疎水性エステルが脂肪酸エステルである請求項36に記載の方法。
1または複数の変異が、加水分解活性を増強しかつ/またはエステラーゼまたはリパーゼの立体特異性を変更する請求項36または請求項37に記載の方法。
昆虫エステラーゼまたはリパーゼがα-カルボキシルエステラーゼである請求項36から38のいずれか一項に記載の方法。
α-カルボキシルエステラーゼが、
i) 配列番号1で示される配列、
ii) 配列番号2で示される配列、
iii) 配列番号3で示される配列、および
iv) i)〜iii)のうちのいずれか1つと少なくとも40%が同一である配列
からなる群から選択される配列を有する請求項39に記載の方法。
配列がi)〜iii)のうちのいずれか1つと少なくとも80%同一である請求項40に記載の方法。
配列がi)〜iii)のうちのいずれか1つと少なくとも90%同一である請求項40に記載の方法。

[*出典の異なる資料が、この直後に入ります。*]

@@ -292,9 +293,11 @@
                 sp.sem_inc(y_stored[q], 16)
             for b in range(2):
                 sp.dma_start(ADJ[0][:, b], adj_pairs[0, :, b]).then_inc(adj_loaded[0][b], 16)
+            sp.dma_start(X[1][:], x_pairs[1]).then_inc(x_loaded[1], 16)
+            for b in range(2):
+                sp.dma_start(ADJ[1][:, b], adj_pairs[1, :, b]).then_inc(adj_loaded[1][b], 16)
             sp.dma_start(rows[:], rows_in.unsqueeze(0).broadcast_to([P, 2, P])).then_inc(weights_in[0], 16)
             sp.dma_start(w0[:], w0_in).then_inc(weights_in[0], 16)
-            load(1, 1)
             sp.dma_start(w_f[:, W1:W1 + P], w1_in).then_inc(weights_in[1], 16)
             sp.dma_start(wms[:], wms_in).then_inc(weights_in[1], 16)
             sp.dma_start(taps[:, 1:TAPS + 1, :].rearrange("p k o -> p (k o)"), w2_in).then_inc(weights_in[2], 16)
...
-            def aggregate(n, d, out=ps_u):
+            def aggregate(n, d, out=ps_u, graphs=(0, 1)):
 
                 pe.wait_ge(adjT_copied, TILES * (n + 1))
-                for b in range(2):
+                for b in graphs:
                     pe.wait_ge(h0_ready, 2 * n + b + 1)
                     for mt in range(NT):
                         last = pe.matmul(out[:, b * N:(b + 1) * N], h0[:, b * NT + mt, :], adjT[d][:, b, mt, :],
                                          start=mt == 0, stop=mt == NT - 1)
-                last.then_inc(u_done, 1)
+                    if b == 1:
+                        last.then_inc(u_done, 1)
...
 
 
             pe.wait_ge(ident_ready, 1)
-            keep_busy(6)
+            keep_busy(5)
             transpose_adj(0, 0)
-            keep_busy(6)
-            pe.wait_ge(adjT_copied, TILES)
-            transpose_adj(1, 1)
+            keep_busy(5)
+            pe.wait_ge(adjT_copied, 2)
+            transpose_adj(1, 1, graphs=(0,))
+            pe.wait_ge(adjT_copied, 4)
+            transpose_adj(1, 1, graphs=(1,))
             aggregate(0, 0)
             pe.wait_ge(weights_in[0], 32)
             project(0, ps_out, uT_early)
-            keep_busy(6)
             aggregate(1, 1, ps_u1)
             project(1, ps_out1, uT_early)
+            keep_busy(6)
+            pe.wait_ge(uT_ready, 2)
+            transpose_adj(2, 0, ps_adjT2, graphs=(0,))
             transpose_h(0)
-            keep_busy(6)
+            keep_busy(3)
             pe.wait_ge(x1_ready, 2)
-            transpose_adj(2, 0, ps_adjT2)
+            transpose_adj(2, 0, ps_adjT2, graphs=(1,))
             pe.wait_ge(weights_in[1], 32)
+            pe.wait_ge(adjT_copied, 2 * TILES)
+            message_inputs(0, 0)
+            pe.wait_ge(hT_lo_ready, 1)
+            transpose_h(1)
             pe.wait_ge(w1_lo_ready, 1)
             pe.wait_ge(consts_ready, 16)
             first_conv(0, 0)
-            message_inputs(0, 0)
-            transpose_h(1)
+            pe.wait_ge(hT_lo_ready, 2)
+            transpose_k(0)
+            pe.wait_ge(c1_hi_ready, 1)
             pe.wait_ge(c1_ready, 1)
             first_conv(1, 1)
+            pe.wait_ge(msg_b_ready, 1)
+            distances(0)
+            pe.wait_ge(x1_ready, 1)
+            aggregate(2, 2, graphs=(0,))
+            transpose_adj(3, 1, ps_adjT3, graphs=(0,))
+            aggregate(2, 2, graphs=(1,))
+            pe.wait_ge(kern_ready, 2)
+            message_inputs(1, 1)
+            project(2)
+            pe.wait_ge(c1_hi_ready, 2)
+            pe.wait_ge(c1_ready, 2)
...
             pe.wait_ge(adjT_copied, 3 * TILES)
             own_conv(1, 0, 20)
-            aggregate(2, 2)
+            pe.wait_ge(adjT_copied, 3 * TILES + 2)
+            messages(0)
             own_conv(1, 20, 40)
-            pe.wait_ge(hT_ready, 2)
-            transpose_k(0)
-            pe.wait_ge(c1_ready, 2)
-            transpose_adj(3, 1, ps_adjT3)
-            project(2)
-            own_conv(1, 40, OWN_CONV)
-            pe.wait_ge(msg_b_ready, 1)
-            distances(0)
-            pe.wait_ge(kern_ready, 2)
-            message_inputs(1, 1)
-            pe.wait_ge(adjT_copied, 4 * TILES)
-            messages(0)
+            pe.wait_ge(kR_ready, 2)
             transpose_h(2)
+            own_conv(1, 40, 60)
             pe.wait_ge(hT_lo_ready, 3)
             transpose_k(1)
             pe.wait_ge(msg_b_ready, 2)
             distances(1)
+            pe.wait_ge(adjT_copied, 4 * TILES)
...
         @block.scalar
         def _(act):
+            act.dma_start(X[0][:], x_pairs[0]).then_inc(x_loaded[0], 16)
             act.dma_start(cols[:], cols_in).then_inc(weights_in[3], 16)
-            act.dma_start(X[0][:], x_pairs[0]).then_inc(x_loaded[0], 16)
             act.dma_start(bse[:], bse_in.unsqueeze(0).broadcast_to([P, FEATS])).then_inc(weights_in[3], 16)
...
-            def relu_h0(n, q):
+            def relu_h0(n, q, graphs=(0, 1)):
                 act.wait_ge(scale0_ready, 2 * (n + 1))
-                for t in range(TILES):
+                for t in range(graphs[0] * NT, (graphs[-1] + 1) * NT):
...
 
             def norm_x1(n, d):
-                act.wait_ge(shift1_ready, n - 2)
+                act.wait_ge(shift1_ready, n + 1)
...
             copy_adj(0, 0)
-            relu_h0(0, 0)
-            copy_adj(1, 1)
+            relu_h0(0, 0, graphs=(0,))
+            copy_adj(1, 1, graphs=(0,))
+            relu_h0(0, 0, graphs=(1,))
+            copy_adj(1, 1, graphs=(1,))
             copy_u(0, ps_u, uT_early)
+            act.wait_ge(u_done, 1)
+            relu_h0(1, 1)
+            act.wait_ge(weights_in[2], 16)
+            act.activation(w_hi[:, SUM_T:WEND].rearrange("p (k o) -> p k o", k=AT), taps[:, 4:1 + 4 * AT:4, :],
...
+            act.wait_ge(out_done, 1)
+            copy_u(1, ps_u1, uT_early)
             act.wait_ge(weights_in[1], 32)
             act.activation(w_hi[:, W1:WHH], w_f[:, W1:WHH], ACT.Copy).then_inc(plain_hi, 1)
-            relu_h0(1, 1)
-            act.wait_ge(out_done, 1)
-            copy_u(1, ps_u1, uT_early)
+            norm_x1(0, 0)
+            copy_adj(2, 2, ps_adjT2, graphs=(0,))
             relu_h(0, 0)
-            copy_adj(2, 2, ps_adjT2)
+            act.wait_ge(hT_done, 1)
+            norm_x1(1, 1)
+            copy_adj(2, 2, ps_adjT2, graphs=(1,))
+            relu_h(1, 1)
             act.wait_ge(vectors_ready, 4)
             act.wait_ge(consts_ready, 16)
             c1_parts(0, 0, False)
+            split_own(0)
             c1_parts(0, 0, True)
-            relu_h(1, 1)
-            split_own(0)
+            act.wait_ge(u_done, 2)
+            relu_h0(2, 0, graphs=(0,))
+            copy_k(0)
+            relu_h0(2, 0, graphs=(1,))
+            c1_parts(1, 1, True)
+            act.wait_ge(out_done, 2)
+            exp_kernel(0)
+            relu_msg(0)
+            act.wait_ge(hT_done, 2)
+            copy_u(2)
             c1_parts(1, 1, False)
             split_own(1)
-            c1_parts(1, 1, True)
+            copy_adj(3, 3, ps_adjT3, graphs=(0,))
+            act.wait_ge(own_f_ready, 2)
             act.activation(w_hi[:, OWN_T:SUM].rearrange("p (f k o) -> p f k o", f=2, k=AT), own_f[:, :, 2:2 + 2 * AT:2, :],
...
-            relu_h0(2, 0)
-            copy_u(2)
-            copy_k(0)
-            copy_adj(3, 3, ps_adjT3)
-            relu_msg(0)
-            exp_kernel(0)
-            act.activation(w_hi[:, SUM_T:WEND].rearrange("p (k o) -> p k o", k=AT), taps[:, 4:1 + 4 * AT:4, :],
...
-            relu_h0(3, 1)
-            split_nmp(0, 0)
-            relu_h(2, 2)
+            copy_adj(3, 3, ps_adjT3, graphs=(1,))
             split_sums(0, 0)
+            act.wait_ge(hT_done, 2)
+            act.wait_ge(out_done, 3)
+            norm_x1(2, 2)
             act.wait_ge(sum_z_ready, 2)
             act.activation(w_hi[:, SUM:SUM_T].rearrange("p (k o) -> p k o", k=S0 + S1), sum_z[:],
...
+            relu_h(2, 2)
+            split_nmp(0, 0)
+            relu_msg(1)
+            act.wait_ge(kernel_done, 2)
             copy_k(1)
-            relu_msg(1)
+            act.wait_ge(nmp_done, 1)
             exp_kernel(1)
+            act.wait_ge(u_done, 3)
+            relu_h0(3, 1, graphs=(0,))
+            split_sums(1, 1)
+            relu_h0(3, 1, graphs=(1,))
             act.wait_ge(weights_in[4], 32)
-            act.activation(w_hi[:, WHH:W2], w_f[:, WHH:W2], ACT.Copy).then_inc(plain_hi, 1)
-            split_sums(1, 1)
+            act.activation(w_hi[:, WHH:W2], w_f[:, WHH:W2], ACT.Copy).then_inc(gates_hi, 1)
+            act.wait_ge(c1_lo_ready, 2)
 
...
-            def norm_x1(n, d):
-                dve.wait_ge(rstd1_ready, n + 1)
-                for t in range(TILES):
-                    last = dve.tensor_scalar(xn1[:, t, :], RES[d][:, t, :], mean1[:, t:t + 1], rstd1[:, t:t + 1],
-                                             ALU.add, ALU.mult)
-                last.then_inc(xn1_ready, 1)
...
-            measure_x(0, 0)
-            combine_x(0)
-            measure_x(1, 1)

1つまたは複数の変異が、エステラーゼまたはリパーゼの、オキシアニオンホール、アシル結合ポケットおよびアニオン性サイトからなる群から選択される領域内にある請求項36から42のいずれか一項に記載の方法。
変異が点突然変異である請求項36から43のいずれか一項に記載の方法。
既に変異した昆虫エステラーゼまたはリパーゼが、E3G137R、E3G137H、E3W251L、E3W251S、E3W251G、E3W251T、E3W251A、E3W251L/F309L、E3W251L/G137D、E3W251L/P250S、E3F309L、E3Y148F、E3E217M、E3F354W、E3F354LおよびEST23W251Lからなる群から選ばれる請求項44に記載の方法。
エステルを加水分解する昆虫α-カルボキシルエステラーゼを生成および選択する方法であって:
(i)昆虫α-カルボキシルエステラーゼまたは既に変異した昆虫α-カルボキシルエステラーゼ中に1つまたは複数の変異を導入すること、および
(ii)変異体昆虫α-カルボキシルエステラーゼのエステルの加水分解能力を調べること
を含む方法。
請求項36から46のいずれか一項に記載の方法によって得られる酵素。